One hot-button issue is the approval by both the Senate Resources and Environment Committee and House Resources and Conservation Committee of new rules developed this summer involving forced integration, a.k.a. “forced pooling” of mineral rights holders. The Idaho Department of Lands supports the rules changes.
Under the proposed rules, “integration” could take place when 55 percent of the mineral rights holders in a 640-acre drilling unit petition the Idaho Oil and Gas Conservation Commission to approve such a request. The non-consenting parties would then be forced into the royalty payout pool, minus a sizable 300 percent penalty whether they want oil and gas development around on, around or under their property or not.
Of course, forcing mineral rights holders into drilling activity could also adversely impact deeds and mortgages as well.

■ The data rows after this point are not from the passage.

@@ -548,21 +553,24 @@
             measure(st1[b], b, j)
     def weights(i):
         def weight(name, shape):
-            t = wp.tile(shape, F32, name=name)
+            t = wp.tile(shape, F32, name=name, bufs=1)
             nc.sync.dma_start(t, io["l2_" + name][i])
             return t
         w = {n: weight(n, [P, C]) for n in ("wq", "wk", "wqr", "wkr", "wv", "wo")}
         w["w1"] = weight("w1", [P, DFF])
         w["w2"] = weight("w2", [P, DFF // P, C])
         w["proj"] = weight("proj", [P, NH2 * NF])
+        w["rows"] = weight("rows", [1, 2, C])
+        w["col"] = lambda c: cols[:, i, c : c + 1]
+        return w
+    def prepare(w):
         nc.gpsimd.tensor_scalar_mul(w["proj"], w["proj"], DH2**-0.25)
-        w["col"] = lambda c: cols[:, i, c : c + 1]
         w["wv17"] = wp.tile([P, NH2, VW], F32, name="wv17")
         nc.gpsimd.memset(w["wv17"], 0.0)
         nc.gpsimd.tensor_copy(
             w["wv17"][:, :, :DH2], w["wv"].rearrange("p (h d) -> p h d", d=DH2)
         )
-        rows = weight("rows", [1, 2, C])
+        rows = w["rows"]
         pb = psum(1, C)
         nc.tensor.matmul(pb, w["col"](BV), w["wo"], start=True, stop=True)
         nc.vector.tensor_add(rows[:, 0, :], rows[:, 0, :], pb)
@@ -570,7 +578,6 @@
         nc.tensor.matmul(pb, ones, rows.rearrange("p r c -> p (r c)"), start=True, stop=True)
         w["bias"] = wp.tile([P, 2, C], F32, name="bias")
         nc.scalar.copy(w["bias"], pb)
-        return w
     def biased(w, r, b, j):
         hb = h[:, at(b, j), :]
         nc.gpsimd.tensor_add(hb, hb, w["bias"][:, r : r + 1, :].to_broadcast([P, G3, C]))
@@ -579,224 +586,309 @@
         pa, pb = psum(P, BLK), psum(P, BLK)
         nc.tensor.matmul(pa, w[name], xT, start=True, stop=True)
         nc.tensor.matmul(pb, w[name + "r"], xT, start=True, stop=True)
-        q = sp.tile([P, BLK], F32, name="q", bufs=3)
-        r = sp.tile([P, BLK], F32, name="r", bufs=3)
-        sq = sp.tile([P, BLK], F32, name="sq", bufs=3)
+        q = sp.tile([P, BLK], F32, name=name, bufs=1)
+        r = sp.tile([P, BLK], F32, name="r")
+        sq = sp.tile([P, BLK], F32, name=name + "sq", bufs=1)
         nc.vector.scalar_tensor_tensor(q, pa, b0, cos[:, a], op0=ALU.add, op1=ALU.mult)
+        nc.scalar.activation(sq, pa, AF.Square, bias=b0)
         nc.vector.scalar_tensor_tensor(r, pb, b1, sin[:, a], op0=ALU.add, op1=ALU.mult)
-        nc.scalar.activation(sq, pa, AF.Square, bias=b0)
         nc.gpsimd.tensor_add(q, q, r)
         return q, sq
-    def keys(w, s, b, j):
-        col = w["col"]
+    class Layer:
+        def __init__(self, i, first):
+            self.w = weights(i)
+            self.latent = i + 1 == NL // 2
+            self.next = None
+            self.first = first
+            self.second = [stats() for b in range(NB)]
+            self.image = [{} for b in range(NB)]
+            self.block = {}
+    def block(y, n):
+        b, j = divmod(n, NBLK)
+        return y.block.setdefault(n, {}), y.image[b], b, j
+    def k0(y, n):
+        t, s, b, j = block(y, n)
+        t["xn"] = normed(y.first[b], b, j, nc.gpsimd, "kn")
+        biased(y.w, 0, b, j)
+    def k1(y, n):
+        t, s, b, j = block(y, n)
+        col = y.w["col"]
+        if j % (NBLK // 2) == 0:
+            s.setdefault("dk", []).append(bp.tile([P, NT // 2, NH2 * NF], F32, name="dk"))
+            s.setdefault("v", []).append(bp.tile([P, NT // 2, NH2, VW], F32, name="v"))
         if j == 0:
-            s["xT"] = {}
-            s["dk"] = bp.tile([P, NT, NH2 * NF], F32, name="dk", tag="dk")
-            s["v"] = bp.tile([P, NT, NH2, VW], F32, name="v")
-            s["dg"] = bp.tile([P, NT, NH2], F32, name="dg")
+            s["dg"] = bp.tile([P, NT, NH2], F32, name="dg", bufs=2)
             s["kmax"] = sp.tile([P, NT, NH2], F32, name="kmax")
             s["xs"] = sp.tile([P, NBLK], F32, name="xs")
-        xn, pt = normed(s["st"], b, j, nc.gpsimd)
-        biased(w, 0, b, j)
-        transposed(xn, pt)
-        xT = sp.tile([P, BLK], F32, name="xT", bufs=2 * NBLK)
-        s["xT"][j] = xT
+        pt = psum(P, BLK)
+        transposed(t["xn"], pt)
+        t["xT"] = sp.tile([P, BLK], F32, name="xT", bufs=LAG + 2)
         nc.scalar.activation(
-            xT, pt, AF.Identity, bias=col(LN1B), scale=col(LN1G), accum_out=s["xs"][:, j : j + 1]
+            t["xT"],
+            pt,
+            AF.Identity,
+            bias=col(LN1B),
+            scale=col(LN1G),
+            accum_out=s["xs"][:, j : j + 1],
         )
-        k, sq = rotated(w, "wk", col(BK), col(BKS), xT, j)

Standard language in many mortgages includes clauses forbidding such activity without consent of the lender, and states that doing so places borrowers at risk of technical default on their mortgage.
On January 27, the House Resources and Conservation Committee advanced several oil and gas bills to the full House for consideration, including the new rules for integration.

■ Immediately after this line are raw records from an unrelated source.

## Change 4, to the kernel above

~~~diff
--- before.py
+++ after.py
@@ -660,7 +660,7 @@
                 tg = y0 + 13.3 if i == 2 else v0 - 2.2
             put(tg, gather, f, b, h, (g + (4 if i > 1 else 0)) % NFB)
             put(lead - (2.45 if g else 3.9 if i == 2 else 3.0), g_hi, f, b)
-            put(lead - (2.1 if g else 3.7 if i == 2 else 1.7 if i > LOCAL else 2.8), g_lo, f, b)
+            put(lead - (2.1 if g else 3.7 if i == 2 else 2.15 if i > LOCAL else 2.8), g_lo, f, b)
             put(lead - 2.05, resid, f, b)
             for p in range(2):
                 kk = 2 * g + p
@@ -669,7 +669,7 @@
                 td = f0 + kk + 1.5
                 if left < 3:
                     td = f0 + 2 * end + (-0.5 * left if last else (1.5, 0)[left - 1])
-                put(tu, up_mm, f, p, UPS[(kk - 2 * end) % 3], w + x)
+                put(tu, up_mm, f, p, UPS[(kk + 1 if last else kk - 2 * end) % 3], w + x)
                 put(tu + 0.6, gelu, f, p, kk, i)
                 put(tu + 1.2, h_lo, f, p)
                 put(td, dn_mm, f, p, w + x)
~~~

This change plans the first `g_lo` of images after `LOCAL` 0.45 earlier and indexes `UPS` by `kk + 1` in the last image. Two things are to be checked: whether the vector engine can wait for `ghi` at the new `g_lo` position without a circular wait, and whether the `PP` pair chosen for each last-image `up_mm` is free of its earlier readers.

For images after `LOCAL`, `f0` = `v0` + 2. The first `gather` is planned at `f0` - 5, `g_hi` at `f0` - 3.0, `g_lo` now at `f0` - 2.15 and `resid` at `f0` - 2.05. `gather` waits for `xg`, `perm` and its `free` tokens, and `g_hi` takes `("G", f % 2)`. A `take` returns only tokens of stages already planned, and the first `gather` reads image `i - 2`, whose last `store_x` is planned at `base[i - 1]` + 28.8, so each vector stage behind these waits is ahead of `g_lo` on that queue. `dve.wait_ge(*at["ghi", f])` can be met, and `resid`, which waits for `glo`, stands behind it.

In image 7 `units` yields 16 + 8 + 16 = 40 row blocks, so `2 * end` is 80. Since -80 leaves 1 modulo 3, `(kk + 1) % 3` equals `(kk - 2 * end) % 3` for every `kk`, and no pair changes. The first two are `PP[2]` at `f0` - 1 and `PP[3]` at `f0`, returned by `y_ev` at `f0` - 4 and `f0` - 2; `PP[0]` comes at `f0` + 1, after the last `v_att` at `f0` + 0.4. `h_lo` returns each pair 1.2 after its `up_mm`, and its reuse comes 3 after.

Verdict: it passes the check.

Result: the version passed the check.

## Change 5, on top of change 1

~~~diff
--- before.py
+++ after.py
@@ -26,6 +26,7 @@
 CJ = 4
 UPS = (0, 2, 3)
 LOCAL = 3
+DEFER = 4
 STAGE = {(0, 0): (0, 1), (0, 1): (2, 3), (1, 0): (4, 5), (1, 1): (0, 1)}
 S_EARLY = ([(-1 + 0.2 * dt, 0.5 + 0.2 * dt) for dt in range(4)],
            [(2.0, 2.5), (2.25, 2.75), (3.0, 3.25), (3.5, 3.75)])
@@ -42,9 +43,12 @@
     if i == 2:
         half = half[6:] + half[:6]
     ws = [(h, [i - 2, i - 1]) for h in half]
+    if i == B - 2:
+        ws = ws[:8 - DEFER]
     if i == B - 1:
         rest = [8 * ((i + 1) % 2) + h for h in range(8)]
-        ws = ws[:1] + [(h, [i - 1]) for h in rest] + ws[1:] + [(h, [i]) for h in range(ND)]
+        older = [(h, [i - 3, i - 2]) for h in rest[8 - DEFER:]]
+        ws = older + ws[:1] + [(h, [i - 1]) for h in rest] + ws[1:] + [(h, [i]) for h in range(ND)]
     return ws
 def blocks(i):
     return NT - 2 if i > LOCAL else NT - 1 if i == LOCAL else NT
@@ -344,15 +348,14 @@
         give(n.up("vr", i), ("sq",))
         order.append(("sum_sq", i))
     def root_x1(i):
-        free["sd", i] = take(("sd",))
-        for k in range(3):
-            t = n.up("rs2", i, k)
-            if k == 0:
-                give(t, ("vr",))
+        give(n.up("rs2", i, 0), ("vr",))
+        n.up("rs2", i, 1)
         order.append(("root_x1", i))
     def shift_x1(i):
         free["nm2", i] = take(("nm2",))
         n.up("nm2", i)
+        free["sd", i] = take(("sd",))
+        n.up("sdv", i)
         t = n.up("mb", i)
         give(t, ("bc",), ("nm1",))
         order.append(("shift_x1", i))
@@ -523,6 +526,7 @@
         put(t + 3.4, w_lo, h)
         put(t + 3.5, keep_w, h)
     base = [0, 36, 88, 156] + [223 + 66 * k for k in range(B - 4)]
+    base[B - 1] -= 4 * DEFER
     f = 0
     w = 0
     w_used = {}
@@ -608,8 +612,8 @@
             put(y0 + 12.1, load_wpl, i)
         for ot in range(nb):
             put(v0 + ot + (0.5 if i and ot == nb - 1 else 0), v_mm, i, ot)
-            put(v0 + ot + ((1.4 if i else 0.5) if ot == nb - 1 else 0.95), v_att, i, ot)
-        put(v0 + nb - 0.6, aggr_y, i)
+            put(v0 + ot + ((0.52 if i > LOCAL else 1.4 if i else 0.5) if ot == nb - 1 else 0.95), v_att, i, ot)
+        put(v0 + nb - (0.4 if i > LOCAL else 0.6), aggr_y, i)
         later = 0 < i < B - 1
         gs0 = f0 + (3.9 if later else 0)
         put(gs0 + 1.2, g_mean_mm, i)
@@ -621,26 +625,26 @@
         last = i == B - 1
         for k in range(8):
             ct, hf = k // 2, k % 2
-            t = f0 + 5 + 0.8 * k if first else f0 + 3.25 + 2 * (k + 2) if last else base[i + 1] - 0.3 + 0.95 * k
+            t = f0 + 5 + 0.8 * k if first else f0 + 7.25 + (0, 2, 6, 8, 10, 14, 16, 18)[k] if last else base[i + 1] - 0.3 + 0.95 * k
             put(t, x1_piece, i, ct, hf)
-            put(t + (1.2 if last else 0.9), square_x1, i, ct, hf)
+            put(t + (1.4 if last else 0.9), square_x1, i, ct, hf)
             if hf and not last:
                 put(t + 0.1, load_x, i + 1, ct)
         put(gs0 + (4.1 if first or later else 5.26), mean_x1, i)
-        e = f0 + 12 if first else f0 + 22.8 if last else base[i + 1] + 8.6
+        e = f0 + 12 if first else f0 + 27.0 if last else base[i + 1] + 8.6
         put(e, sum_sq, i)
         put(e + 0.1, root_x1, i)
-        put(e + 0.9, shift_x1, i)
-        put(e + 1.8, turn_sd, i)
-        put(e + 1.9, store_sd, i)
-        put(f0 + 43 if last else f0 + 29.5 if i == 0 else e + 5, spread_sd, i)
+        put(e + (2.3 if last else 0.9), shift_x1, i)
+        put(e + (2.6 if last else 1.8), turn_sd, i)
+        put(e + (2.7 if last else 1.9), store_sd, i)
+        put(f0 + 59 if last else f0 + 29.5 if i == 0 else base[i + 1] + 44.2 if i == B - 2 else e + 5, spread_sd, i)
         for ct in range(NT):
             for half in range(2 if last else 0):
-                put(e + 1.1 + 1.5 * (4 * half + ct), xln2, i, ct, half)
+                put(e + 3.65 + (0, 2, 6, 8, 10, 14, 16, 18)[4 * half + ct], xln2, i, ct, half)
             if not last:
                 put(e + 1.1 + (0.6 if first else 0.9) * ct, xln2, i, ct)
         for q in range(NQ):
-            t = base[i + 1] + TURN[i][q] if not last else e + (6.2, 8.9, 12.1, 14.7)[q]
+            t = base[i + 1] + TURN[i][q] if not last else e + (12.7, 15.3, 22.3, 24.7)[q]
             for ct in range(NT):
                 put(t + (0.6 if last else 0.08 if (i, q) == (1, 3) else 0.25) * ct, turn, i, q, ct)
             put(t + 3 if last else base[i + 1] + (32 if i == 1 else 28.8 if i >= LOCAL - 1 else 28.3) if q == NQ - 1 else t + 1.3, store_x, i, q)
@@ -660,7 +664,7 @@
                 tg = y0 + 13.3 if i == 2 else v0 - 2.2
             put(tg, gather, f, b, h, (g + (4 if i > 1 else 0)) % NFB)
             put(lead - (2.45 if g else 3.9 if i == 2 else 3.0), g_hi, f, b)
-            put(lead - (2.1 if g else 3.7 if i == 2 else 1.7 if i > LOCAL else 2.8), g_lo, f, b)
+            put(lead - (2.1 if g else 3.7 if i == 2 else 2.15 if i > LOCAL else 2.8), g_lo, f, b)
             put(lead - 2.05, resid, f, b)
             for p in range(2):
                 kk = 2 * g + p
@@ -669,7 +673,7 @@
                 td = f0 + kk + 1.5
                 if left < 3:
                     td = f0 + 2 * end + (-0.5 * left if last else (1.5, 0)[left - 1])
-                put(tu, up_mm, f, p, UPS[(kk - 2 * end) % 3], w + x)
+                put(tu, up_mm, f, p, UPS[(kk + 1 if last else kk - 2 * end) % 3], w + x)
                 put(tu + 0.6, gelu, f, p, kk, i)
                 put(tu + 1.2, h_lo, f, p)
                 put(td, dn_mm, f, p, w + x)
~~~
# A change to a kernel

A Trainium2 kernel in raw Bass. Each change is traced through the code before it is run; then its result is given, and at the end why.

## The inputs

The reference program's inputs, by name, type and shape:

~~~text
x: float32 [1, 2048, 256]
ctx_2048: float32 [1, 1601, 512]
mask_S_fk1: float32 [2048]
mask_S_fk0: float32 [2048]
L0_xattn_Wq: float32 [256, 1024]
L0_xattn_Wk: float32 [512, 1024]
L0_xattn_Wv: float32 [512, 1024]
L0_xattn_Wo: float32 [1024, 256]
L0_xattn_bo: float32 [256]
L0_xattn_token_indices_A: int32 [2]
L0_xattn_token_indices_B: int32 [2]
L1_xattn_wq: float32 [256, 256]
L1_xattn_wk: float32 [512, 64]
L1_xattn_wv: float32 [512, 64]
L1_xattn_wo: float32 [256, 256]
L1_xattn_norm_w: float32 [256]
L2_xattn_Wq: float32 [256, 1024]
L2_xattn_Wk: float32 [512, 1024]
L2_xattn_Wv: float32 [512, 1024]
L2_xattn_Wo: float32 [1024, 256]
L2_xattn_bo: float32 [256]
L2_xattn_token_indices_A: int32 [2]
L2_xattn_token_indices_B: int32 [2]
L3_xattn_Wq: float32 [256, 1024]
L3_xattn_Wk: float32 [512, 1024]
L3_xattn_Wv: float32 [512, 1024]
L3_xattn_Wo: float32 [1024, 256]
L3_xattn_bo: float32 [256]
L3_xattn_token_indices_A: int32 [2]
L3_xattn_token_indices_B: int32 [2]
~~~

Despite concerns over property rights that pointed out that the minority 45 percent could be disenfranchised by the majority 55 percent, no republican lawmakers voted to hold the rules in committee.

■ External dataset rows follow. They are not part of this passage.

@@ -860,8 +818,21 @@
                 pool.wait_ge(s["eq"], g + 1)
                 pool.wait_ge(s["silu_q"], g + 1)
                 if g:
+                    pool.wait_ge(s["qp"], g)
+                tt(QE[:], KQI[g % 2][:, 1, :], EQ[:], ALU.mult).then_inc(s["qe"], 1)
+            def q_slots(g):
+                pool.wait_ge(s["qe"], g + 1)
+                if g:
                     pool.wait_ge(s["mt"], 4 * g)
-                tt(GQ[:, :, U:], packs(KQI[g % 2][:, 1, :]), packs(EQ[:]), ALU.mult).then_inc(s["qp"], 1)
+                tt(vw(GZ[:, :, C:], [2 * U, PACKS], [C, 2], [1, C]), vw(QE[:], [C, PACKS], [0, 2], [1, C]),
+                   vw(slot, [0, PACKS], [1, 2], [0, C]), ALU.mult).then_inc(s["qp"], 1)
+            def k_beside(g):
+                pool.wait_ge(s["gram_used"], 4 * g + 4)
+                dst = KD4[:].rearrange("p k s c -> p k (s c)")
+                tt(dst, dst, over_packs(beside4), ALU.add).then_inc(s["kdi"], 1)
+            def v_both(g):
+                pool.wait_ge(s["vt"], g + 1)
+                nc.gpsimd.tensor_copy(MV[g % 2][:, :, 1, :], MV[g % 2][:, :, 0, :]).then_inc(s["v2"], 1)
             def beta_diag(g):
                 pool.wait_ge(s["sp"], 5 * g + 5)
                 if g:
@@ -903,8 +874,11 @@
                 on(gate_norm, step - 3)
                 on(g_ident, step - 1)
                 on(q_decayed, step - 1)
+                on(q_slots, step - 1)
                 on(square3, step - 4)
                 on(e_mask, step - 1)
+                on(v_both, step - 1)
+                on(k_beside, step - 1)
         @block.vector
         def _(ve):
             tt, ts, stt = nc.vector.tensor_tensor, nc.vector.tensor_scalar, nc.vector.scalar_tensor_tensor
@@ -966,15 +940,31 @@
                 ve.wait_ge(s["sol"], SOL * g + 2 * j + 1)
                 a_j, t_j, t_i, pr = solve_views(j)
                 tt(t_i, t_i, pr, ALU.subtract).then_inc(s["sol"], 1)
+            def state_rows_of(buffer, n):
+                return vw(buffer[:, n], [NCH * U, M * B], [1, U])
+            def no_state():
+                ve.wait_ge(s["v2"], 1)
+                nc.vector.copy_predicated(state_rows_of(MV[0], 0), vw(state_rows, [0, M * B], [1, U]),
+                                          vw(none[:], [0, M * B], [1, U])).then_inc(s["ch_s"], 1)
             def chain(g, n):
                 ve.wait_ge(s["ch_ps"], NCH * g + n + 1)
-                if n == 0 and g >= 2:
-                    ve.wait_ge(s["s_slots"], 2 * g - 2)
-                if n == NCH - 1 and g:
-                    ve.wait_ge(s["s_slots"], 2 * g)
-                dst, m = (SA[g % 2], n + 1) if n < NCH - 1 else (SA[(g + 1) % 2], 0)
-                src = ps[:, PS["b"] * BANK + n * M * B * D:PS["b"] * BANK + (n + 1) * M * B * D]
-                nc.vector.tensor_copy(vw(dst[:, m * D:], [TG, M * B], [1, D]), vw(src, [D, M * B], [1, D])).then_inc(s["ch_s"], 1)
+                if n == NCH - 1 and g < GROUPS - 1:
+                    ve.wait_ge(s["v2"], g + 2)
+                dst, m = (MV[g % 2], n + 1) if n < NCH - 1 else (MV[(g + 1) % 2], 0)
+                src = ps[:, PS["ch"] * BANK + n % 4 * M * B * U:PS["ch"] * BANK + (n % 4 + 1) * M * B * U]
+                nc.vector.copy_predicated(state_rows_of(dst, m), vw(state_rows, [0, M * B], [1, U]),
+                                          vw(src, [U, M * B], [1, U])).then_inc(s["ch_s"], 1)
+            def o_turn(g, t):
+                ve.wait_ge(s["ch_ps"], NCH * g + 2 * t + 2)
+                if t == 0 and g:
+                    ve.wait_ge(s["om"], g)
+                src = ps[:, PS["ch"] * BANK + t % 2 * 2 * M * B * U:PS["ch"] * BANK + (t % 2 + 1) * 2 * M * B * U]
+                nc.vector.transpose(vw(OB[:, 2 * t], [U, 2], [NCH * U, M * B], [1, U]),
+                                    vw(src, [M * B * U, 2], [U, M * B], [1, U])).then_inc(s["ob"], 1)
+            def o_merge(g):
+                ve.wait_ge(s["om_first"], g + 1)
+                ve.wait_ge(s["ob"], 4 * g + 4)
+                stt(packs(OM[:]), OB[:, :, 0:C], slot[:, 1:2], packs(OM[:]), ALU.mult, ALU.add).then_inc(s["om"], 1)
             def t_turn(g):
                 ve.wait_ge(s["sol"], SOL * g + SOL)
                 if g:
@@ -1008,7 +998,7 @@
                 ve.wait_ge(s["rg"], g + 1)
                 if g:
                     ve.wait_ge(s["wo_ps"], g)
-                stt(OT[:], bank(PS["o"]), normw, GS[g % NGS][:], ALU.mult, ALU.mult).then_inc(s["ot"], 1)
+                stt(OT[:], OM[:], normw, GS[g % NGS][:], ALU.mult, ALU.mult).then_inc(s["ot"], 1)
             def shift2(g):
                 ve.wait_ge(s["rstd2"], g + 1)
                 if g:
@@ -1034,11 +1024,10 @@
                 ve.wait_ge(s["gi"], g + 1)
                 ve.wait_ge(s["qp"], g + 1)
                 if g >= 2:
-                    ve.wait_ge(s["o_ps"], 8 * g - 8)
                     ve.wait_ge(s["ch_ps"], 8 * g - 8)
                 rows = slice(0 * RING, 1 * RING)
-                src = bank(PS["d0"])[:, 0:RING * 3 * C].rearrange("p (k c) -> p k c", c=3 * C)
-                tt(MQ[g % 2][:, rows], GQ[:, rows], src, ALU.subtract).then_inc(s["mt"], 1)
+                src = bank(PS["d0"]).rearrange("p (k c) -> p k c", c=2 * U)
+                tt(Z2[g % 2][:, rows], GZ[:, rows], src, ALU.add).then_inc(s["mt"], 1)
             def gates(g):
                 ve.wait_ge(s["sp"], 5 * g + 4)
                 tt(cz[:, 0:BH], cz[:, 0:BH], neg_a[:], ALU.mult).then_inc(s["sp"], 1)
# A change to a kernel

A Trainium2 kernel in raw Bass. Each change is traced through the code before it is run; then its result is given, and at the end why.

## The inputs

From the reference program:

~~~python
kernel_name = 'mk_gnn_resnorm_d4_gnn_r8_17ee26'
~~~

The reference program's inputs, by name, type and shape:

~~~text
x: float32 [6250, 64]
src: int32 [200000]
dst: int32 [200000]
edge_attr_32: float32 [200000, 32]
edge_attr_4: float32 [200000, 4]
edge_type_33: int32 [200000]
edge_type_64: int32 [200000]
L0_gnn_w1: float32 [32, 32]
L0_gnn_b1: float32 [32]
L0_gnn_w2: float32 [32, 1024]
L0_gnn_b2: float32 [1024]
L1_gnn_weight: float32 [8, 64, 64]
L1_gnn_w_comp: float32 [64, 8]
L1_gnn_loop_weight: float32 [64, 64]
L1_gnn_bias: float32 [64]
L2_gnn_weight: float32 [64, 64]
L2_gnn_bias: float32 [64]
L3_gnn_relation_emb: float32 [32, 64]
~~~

According to committee minutes, Representative Mat Erpelding stated that governments should protect the rights of both the minority and majority, and that the 55 percent majority requirement for integration is too low and fails to protect property rights.
He provided an example of western states, such as Wyoming and New Mexico, that maintain a 75% majority for pooling or integration, the minutes state.
Erpelding offered the committee’s sole dissenting vote after his motion to reject the integration portion of the rule failed. A similar unfolding of events occurred when the Senate Resources and Environment Committee took up the bill on February 2, 2015. Again, the only dissenting votes were given by two democrats — Senators Michelle Stennett and Cherie Buckner-Webb.
In her recent weekly newsletter, released February 8, 2015, Stennett explained why she voted against the rule. “I have several concerns about these rules, including the siting of gas processors (a chemical geyser of sorts) a mere 300 feet from occupied structures or water wells (and only 50 feet from highways),” states the newsletter.
Integration could also, “adversely impact private property rights and mortgages,” Stennett wrote.
The other oil and gas measures sailing through the House and Senate committees address hydrocarbon production under state-owned riverbeds, requiring well production records to be publicly available after six-months and maintaining drilling permit fees — although a clause which would have reduced such fees in 2017 was eliminated.
The collection of bills passed by their respective committees will now head to the full House and Senate chambers for consideration where they will likely receive overwhelming support.